• Records to use
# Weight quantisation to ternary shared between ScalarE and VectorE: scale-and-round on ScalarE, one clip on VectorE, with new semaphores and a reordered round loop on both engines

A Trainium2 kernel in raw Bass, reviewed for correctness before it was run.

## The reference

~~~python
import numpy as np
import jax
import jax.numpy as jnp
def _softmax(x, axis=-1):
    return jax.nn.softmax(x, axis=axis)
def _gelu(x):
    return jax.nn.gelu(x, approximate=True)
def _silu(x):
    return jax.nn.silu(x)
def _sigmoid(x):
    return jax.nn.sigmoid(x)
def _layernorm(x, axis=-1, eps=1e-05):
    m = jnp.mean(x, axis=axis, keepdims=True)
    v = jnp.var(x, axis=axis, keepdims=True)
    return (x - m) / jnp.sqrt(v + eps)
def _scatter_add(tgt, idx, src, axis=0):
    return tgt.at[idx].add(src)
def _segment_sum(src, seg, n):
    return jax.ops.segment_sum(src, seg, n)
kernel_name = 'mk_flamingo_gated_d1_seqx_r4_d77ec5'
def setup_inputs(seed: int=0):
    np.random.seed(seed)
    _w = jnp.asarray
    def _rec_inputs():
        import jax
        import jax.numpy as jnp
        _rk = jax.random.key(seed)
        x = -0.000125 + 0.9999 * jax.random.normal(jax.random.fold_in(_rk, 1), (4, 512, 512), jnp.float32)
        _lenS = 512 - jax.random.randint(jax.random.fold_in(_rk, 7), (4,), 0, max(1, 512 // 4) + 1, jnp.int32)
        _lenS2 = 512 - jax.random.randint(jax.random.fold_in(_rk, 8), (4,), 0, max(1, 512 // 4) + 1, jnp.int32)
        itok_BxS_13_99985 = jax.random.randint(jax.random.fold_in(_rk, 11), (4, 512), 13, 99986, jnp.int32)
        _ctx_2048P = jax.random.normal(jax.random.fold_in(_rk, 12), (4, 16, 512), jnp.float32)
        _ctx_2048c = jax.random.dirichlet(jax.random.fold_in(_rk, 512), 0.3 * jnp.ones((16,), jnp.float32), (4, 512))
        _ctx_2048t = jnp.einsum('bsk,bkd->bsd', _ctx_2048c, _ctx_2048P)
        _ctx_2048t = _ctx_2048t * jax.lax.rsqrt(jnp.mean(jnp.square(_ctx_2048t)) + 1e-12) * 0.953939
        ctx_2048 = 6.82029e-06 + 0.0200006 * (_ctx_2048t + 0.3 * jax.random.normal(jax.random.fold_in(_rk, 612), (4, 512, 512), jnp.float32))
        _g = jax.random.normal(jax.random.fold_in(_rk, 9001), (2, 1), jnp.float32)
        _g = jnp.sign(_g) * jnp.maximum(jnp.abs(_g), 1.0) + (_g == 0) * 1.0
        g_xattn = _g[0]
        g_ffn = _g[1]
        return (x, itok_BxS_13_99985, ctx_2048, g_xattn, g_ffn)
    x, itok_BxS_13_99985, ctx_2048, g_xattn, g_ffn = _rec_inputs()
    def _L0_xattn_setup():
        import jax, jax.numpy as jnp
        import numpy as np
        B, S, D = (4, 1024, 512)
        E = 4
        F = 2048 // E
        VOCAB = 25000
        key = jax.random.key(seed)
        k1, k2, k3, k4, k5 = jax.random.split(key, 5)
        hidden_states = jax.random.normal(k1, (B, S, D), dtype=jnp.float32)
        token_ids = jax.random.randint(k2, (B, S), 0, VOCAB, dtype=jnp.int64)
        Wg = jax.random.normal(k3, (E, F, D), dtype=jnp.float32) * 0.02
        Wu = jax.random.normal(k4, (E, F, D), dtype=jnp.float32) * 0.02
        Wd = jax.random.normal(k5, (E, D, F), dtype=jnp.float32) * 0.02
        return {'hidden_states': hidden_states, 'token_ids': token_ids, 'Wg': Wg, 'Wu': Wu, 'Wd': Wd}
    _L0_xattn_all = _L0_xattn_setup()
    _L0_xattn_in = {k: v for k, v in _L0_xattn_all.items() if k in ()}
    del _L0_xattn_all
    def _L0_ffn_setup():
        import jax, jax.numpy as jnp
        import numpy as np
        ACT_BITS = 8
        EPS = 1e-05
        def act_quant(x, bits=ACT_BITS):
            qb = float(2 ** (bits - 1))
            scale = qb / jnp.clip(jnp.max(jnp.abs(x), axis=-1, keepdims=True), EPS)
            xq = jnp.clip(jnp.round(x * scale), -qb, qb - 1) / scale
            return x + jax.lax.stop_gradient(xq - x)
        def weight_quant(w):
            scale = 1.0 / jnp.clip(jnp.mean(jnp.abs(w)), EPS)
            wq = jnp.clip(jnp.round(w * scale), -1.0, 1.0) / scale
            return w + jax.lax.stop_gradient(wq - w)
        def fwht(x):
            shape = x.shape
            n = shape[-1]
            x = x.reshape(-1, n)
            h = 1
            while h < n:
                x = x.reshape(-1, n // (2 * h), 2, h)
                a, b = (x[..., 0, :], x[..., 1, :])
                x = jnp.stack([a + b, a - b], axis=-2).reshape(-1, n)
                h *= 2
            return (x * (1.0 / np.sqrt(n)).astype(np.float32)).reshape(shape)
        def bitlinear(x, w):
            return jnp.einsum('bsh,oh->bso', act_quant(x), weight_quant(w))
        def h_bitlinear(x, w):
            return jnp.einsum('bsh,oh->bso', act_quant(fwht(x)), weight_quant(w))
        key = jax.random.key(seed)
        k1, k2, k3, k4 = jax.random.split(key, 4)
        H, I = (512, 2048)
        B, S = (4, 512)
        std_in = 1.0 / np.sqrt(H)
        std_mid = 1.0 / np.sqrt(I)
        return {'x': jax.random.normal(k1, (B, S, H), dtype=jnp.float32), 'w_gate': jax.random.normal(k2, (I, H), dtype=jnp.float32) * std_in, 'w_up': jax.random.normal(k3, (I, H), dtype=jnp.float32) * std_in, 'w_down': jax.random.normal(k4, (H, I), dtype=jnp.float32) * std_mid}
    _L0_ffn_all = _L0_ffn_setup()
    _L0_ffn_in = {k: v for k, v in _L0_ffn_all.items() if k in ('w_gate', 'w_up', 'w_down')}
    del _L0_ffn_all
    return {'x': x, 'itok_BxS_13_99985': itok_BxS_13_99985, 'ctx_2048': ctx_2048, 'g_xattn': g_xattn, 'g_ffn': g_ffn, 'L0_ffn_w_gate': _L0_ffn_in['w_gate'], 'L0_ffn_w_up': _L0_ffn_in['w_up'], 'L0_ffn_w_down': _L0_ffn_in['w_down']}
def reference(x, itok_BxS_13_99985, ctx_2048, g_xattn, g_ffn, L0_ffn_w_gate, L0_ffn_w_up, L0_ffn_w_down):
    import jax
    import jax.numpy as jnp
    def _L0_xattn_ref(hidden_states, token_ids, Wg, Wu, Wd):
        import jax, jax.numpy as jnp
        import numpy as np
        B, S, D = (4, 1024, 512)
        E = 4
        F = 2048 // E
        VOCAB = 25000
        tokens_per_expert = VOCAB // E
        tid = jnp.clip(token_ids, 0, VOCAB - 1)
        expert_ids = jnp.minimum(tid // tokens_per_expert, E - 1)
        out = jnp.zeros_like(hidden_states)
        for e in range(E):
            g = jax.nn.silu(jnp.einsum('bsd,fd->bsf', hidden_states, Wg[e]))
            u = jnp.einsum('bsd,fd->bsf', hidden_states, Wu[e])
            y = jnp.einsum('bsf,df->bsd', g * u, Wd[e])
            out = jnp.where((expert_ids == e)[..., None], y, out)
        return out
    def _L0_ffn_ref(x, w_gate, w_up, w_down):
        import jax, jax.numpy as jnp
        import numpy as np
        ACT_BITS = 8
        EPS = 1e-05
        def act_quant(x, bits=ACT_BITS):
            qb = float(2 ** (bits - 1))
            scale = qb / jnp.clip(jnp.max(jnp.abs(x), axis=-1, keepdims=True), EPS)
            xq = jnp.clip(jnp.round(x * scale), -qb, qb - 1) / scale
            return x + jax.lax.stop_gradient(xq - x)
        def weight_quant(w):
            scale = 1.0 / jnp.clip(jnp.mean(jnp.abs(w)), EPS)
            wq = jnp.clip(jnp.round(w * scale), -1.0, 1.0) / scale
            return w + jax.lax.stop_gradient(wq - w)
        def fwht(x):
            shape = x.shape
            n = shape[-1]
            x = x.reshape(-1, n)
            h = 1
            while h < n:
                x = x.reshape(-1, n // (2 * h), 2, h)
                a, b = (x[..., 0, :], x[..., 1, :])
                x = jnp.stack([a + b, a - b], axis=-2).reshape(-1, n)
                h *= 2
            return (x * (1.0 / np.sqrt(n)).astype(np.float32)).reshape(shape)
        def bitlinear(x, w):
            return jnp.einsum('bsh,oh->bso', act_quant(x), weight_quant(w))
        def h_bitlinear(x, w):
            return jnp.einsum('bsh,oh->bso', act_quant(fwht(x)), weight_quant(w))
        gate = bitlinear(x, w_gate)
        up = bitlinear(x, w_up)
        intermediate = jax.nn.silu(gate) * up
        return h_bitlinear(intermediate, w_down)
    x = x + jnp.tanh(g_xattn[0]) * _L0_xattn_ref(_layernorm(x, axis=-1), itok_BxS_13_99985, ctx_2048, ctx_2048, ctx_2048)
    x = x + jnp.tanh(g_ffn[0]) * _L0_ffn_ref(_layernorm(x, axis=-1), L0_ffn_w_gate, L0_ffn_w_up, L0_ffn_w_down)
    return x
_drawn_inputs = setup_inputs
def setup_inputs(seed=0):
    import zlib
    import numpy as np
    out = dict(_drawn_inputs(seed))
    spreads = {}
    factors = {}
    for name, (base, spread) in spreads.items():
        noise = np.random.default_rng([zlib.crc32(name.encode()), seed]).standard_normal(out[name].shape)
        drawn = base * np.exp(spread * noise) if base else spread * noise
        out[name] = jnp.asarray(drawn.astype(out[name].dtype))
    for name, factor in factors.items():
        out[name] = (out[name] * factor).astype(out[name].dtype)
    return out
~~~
---
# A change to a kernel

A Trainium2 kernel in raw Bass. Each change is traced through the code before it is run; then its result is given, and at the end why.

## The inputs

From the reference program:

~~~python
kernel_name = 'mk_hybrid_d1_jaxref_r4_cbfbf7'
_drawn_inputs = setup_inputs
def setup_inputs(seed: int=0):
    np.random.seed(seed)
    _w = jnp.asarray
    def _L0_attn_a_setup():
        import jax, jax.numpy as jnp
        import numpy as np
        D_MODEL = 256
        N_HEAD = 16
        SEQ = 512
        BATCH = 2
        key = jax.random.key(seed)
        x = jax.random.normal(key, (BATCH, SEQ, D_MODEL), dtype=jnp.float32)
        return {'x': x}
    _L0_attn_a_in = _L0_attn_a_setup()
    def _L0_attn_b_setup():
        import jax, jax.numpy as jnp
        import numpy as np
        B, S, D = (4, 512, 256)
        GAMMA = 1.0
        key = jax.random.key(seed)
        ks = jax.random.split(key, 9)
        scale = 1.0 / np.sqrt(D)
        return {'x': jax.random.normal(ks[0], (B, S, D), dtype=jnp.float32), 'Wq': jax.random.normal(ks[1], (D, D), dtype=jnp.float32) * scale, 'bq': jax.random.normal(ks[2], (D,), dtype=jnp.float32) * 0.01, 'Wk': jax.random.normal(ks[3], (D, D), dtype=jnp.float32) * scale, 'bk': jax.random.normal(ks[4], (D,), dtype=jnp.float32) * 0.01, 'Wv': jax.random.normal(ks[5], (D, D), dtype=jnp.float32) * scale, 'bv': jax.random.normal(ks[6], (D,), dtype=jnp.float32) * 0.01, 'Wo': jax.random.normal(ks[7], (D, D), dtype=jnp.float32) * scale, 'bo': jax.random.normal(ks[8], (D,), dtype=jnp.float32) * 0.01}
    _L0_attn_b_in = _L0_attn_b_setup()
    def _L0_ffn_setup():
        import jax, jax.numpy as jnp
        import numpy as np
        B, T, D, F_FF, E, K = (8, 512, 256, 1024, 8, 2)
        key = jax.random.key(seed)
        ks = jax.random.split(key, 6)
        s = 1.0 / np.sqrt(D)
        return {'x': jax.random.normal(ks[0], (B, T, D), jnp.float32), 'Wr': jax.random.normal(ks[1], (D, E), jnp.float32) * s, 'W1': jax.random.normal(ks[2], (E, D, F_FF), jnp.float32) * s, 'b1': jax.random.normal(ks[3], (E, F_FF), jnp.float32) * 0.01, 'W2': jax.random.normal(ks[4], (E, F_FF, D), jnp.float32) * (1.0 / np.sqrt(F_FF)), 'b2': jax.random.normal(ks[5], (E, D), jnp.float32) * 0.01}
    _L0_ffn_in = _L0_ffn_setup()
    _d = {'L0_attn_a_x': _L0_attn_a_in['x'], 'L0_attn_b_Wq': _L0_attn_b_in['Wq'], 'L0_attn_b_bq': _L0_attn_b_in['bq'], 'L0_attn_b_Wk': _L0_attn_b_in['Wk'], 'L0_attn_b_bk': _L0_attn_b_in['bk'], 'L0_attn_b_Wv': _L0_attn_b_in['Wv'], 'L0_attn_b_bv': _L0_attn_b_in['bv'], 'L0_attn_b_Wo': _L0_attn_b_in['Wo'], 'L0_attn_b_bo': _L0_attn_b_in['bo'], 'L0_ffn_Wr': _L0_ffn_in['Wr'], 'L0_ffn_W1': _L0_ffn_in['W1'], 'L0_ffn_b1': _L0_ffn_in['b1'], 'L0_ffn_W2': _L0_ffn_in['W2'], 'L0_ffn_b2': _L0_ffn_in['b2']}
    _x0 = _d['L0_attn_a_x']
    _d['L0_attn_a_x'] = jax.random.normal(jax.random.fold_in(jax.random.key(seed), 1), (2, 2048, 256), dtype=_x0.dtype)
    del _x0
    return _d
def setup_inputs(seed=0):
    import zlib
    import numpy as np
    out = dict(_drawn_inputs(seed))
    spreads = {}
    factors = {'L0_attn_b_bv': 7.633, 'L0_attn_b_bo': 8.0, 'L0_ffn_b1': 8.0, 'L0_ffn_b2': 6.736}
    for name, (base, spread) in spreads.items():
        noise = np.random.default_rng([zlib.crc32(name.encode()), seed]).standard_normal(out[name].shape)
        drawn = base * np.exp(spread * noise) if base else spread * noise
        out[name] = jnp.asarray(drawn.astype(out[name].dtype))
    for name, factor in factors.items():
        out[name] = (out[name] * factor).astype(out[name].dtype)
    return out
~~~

• Work instructions
Lines containing the word "mean": copy each of them from the material.

• Completed task
    m = jnp.mean(x, axis=axis, keepdims=True)
        _ctx_2048t = _ctx_2048t * jax.lax.rsqrt(jnp.mean(jnp.square(_ctx_2048t)) + 1e-12) * 0.953939
            scale = 1.0 / jnp.clip(jnp.mean(jnp.abs(w)), EPS)
            scale = 1.0 / jnp.clip(jnp.mean(jnp.abs(w)), EPS)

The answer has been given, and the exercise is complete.